[Collected data]
---
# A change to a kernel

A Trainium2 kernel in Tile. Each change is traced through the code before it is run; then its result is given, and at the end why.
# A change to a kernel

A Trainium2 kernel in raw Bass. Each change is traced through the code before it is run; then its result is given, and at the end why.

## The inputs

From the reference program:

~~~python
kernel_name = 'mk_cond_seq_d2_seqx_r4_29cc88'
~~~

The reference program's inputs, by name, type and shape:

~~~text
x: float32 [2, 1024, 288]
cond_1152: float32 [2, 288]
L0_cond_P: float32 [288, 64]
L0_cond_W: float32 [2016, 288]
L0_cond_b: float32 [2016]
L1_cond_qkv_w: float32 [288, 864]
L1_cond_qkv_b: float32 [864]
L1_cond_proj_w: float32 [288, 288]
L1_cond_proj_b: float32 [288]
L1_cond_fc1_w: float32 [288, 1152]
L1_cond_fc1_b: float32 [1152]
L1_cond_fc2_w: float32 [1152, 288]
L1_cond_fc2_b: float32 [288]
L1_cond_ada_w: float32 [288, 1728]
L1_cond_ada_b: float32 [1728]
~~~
---
What to produce :: Word for word, return each of the entries.

Task response ::
# A change to a kernel

A Trainium2 kernel in Tile. Each change is traced through the code before it is run; then its result is given, and at the end why.
# A change to a kernel

A Trainium2 kernel in raw Bass. Each change is traced through the code before it is run; then its result is given, and at the end why.

## The inputs

From the reference program:

~~~python
kernel_name = 'mk_cond_seq_d2_seqx_r4_29cc88'
~~~

The reference program's inputs, by name, type and shape:

~~~text
x: float32 [2, 1024, 288]
cond_1152: float32 [2, 288]
L0_cond_P: float32 [288, 64]
L0_cond_W: float32 [2016, 288]
L0_cond_b: float32 [2016]
L1_cond_qkv_w: float32 [288, 864]
L1_cond_qkv_b: float32 [864]
L1_cond_proj_w: float32 [288, 288]
L1_cond_proj_b: float32 [288]
L1_cond_fc1_w: float32 [288, 1152]
L1_cond_fc1_b: float32 [1152]
L1_cond_fc2_w: float32 [1152, 288]
L1_cond_fc2_b: float32 [288]
L1_cond_ada_w: float32 [288, 1728]
L1_cond_ada_b: float32 [1728]
~~~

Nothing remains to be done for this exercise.